In biotechnological productions, higher biomass concentrations and smaller fermenter volumes are desirable for higher volumetric productivities. There are two generally accepted methods for high productivity: cell immobilization and cell recycle. Reimann et al. [32] reported the first attempt of continuous cultivation with cell recycling using hollow-fiber membrane modules for production of 1,3-PDO by C. butyricum. It was reported that the concentration could not be increased by cell recycling when it was compared with the un-recycled cultures (28.4 g L−1) for Clostridial 1,3-PDO fermentation. However, the system failed at higher glycerol concentration of 92 g L−1 due to the inability of cells to grow at such high substrate concentration. The productivity was at its highest value at a dilution rate of 0.7 h−1 for two substrate concentrations (32 and 56 g L−1). On the other hand, it decreased with the increasing dilution rates, which was particularly due to inhibition by the fermentation products. Previous studies showed that inhibition imposed by the products was the major limitation of this method, as in this study. Also, there were other biotechnological productions using cell recycling which were affected by by-product inhibitions such as 2,3-BD [42], lactic acid [27, 43], propionic acid [44], acetic acid [45], ethanol [46] and acetone/butanol [30]. Cells might also be affected by the mechanical stress caused by pumping the viscous culture through the hollow-fiber membrane module and through tubings in peristaltic pumps.
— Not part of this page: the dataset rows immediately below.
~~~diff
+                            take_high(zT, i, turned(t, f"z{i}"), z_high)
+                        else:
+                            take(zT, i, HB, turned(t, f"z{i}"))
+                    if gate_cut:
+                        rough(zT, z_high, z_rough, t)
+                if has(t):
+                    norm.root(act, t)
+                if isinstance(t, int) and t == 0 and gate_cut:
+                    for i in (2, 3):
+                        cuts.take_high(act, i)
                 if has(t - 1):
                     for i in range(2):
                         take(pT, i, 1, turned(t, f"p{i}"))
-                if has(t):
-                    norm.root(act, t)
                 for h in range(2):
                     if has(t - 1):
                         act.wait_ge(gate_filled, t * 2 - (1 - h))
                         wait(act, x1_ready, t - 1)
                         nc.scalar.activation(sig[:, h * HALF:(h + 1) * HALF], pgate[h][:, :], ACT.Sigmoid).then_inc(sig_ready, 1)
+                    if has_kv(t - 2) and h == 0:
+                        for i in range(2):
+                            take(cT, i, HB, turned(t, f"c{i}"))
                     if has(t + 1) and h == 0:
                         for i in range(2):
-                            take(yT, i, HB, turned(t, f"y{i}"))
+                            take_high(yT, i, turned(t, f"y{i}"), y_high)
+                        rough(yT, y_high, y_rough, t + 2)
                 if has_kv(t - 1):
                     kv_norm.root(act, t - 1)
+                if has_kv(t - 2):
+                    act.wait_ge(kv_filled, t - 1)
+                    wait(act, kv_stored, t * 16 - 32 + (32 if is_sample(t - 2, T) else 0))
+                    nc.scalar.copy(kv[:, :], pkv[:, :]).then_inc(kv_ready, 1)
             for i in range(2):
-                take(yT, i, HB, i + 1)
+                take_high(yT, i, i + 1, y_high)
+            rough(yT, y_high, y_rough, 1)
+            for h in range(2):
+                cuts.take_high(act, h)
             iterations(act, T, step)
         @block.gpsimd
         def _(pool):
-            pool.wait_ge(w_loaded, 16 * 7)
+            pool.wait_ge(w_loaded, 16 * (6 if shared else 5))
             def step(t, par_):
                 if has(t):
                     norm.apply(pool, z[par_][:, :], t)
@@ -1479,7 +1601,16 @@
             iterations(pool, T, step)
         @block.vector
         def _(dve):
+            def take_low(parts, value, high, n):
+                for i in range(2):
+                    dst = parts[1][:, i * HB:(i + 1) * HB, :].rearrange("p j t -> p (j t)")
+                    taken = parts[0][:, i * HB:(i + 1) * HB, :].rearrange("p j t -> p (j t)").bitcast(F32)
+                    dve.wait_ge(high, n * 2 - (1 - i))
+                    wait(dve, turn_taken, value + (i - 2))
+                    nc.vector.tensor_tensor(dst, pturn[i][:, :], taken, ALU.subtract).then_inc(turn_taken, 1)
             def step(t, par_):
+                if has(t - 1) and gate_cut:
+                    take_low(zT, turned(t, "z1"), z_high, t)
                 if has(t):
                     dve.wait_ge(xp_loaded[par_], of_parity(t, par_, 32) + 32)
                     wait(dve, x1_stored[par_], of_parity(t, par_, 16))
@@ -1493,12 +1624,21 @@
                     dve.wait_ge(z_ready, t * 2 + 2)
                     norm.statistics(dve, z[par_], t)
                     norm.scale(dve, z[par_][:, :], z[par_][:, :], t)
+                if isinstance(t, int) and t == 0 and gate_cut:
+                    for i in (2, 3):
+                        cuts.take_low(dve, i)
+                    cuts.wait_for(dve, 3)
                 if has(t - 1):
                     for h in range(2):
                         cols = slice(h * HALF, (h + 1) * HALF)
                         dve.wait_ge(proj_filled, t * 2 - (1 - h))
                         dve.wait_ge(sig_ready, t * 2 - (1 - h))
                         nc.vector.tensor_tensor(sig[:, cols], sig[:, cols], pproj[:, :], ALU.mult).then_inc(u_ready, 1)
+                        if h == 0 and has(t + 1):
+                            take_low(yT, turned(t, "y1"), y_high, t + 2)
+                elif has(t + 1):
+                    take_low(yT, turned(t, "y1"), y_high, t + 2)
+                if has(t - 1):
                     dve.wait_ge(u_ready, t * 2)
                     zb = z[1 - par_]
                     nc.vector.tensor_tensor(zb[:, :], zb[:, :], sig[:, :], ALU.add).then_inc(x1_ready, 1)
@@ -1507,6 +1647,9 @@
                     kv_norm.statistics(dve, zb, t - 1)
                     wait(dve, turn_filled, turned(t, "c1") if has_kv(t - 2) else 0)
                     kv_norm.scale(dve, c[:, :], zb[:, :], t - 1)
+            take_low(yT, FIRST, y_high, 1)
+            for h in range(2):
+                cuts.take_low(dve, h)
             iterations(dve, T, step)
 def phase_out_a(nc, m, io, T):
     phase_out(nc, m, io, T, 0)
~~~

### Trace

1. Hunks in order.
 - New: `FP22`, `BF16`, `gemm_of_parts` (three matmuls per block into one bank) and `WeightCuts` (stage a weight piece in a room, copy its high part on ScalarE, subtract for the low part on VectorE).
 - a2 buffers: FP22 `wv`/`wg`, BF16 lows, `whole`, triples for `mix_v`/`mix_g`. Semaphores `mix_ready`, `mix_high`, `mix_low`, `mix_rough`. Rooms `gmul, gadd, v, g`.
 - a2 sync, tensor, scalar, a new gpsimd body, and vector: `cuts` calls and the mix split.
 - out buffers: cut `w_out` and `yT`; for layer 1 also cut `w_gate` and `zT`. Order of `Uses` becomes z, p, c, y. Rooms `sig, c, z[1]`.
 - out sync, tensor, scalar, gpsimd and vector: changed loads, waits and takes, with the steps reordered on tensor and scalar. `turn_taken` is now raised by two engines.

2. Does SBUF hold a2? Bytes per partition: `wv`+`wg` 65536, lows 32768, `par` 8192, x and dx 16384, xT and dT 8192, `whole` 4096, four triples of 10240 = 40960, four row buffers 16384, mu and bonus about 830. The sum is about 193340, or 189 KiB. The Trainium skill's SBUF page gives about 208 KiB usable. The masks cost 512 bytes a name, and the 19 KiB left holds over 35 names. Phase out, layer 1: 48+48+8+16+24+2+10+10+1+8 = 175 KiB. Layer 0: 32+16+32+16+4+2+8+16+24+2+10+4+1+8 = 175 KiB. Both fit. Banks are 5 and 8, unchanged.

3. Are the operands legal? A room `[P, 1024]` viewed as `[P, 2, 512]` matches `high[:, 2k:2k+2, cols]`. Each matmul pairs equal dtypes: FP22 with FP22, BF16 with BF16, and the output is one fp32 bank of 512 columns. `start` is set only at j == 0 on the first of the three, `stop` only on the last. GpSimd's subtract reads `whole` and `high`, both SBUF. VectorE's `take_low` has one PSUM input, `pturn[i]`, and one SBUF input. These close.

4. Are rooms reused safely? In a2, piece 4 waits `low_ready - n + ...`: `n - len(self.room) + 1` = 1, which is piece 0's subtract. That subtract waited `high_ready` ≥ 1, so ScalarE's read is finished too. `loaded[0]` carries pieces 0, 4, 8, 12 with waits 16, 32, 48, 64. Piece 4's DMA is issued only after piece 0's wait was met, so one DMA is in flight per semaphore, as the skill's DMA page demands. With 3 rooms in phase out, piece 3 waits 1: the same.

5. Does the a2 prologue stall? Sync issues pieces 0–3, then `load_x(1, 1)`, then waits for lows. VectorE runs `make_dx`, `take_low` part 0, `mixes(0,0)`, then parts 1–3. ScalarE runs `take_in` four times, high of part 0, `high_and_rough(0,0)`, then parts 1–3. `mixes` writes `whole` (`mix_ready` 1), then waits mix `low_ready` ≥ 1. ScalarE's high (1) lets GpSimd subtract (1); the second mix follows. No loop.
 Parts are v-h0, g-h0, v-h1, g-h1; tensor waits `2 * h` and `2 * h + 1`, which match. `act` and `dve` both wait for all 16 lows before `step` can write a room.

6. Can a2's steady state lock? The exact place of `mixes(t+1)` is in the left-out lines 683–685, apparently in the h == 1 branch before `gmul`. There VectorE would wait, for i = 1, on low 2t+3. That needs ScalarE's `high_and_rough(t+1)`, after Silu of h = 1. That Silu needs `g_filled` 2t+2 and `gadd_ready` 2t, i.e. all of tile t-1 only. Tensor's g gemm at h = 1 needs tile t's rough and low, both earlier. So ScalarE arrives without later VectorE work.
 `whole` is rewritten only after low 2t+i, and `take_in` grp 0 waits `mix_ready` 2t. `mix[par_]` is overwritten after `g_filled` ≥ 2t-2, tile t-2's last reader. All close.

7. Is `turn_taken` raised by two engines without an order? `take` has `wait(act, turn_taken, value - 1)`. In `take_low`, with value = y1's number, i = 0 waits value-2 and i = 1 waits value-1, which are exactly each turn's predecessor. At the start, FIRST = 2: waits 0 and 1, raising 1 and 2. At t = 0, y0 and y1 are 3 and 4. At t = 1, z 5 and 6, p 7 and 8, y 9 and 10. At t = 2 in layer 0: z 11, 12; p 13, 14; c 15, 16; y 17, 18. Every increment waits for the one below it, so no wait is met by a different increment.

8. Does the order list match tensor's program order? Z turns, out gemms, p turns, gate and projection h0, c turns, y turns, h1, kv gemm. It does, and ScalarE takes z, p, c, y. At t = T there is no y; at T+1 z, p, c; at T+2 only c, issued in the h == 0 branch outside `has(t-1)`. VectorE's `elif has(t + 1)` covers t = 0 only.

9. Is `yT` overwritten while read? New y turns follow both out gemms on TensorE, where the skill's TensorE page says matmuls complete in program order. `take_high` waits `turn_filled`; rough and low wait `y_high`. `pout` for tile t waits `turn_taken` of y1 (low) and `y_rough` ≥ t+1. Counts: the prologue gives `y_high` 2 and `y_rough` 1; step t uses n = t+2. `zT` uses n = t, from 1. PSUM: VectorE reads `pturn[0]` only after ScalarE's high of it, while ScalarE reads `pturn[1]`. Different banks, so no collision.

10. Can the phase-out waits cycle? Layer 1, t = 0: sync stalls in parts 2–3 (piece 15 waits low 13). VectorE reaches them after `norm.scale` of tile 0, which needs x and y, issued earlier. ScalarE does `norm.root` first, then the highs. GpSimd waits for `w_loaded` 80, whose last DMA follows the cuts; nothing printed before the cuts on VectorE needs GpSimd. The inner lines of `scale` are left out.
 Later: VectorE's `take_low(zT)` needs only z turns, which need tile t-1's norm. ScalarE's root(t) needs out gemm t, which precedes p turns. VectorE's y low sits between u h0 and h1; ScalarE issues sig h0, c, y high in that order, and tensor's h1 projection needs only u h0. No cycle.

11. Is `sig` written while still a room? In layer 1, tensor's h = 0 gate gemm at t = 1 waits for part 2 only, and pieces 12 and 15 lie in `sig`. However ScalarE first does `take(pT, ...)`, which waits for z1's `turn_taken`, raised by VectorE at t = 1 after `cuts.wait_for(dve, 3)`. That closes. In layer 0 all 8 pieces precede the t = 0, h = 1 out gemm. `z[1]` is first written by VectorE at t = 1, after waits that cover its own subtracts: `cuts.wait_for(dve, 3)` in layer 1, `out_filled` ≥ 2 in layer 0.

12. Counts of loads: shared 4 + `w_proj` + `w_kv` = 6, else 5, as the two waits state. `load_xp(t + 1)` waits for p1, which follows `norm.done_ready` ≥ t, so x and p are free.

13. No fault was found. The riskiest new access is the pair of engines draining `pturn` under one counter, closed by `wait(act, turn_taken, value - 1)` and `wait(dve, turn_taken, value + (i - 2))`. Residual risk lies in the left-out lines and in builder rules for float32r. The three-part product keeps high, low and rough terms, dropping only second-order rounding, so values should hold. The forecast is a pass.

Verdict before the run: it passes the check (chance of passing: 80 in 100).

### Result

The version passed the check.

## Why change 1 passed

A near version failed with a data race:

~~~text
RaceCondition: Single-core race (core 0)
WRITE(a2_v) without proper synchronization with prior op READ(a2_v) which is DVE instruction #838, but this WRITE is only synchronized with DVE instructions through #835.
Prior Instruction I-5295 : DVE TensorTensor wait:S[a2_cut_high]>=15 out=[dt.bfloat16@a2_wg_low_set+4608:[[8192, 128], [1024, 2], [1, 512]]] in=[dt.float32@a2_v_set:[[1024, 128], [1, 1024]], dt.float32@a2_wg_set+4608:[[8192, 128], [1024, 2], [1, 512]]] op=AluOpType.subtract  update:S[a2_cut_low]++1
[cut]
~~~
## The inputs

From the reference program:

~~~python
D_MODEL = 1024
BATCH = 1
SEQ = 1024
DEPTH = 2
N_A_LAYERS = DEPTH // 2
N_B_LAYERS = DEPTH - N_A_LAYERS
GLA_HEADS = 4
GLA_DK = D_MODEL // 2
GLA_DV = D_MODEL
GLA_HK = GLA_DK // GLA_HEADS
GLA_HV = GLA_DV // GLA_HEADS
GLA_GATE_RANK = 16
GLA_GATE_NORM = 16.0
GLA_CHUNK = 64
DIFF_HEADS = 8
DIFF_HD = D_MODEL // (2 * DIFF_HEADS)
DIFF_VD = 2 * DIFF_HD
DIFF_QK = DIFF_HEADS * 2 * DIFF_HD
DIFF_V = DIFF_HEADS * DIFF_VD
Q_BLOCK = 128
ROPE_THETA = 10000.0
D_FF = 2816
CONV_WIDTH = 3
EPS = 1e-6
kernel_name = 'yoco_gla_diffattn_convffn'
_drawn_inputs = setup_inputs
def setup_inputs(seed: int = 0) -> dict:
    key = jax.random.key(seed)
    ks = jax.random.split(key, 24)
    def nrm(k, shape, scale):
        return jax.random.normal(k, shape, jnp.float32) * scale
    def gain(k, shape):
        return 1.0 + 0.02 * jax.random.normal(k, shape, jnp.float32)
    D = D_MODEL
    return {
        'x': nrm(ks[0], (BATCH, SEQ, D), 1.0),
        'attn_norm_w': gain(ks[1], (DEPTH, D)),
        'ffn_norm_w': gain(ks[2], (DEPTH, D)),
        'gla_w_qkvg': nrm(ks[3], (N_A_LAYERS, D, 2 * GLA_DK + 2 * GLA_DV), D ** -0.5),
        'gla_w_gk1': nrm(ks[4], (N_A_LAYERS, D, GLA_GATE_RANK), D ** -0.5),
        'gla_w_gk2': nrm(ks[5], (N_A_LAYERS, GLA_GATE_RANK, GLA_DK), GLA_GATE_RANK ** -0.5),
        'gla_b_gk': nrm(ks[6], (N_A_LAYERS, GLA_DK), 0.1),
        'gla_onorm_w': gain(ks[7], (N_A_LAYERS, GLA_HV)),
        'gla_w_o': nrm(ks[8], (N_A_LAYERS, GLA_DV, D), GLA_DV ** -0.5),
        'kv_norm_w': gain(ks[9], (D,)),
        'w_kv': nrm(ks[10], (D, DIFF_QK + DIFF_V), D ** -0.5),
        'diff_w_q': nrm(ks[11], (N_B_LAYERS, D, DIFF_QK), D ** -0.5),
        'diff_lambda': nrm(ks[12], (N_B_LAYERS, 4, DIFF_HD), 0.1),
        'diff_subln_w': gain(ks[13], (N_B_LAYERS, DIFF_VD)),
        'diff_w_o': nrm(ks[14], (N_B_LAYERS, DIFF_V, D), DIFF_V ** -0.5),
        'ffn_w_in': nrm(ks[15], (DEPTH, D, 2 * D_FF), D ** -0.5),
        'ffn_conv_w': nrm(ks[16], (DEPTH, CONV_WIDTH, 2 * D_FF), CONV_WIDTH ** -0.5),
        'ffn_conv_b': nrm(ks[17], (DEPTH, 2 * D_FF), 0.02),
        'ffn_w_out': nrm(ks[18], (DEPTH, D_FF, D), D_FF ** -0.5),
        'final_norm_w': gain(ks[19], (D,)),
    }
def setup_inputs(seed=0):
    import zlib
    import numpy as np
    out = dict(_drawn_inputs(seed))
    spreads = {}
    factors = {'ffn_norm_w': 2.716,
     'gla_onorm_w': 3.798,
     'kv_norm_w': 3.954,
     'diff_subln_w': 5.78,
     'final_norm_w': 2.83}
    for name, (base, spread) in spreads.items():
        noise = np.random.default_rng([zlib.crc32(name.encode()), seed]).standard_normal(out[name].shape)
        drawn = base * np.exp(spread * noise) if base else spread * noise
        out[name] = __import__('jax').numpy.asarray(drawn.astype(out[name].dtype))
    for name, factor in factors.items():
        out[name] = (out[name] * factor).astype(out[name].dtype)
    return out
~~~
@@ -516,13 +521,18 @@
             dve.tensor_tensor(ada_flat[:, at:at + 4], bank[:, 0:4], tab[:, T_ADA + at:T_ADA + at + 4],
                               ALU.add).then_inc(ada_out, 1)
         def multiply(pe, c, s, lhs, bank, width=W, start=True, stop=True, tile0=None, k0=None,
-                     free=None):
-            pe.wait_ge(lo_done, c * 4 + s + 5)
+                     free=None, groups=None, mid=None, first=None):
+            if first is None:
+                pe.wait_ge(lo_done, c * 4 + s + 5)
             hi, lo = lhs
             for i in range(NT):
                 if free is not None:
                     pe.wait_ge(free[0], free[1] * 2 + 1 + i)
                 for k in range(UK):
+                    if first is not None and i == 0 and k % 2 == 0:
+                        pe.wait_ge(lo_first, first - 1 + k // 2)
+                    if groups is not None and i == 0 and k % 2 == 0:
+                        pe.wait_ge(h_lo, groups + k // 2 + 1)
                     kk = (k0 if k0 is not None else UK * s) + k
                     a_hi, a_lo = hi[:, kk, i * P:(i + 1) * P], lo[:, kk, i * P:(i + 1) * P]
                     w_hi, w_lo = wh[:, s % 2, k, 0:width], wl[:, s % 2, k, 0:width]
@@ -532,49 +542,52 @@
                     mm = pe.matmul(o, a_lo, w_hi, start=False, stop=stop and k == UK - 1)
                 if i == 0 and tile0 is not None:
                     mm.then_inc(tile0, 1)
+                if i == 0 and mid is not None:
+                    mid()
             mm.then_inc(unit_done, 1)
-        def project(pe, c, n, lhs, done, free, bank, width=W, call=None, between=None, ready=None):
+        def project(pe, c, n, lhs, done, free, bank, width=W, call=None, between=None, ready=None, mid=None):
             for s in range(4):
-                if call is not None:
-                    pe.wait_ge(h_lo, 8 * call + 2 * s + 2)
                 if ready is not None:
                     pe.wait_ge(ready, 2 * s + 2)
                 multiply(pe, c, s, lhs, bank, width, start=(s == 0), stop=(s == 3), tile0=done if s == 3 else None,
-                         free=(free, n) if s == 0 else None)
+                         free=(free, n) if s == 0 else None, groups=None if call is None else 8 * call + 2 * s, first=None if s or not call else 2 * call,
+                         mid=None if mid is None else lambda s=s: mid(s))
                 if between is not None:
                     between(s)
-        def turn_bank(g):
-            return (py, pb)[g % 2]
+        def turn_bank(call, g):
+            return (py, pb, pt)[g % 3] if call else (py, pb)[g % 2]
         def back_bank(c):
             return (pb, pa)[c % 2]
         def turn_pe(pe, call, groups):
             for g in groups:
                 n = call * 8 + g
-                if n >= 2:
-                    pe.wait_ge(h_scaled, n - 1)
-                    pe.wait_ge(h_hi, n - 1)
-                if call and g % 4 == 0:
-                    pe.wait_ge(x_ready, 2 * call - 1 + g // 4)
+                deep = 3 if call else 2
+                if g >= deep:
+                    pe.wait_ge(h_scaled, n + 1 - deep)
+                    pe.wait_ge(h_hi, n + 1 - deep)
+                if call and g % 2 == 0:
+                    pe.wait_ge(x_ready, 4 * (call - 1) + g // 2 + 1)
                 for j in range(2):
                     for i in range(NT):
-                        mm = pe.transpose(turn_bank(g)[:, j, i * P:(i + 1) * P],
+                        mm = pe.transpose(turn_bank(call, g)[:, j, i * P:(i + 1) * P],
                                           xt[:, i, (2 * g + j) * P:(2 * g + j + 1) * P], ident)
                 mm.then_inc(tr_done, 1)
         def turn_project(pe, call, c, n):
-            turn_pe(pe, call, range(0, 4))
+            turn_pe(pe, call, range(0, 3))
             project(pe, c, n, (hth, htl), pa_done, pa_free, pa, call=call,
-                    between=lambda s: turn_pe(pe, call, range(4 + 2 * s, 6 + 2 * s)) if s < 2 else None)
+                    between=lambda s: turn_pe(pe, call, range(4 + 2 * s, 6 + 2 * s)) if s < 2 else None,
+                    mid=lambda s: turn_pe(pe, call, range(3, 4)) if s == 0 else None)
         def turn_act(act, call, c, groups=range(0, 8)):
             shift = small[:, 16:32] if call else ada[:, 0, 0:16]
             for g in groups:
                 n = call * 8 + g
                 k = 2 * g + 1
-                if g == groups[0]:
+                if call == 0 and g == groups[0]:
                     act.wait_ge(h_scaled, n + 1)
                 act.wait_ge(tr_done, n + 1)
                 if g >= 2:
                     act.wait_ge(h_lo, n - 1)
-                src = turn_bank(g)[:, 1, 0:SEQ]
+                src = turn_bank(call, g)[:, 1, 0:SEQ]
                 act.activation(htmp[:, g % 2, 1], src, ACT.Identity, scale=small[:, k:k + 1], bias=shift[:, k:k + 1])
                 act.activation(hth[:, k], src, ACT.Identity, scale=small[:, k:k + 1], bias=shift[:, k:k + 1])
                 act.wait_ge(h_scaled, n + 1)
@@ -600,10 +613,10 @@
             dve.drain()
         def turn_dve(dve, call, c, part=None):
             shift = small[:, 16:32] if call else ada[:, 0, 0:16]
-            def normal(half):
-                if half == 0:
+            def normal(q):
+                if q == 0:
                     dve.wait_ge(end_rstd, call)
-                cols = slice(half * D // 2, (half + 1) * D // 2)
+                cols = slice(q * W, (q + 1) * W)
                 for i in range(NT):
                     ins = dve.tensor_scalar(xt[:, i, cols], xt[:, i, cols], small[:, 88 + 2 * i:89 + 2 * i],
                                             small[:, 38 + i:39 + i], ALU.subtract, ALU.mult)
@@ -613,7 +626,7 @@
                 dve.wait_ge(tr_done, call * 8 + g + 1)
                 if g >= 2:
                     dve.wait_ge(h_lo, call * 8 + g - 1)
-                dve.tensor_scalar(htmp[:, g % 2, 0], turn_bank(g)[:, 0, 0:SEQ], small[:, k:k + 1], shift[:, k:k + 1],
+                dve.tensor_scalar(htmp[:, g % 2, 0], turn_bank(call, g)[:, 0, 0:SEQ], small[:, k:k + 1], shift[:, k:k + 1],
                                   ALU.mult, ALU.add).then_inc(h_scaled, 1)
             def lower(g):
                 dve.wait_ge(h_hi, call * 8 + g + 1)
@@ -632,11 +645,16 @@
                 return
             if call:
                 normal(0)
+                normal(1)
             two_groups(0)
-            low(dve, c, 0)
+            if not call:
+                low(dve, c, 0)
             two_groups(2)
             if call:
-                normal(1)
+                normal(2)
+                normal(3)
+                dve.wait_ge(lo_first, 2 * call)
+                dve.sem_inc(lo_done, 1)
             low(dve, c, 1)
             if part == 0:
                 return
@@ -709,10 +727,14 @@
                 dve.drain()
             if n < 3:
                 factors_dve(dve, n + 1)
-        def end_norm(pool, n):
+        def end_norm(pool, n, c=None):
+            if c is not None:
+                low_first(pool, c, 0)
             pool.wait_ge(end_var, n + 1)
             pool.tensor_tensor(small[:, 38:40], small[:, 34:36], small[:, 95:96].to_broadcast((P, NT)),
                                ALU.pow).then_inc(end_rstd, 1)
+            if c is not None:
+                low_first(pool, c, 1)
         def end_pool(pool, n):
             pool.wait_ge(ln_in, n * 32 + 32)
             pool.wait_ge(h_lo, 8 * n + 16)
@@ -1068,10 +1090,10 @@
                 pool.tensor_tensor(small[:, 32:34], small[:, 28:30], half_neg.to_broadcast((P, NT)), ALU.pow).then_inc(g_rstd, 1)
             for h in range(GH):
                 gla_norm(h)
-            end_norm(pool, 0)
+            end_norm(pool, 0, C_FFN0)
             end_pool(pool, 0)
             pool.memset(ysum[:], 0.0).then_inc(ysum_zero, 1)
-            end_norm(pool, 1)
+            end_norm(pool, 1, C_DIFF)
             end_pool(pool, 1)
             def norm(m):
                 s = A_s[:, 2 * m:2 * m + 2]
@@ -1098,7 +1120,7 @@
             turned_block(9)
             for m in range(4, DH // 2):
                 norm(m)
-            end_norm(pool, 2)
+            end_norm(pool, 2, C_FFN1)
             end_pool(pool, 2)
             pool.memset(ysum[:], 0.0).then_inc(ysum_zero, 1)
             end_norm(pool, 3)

The use of hollow-fiber ultrafiltration membrane module helped to eliminate time-consuming and challenging methods for downstream processing such as flocculation, coagulation and centrifugation. It seems that inhibition of the by-products is one of the major limitations of this method. Because of the high cost of product recovery, a high final product concentration is desirable. To achieve this, the formation of by-products should be minimized, which was achieved up to a certain extent in this study. Also, metabolic engineering can be used to manipulate the pathways so that by-product pathways can be controlled or even eliminated.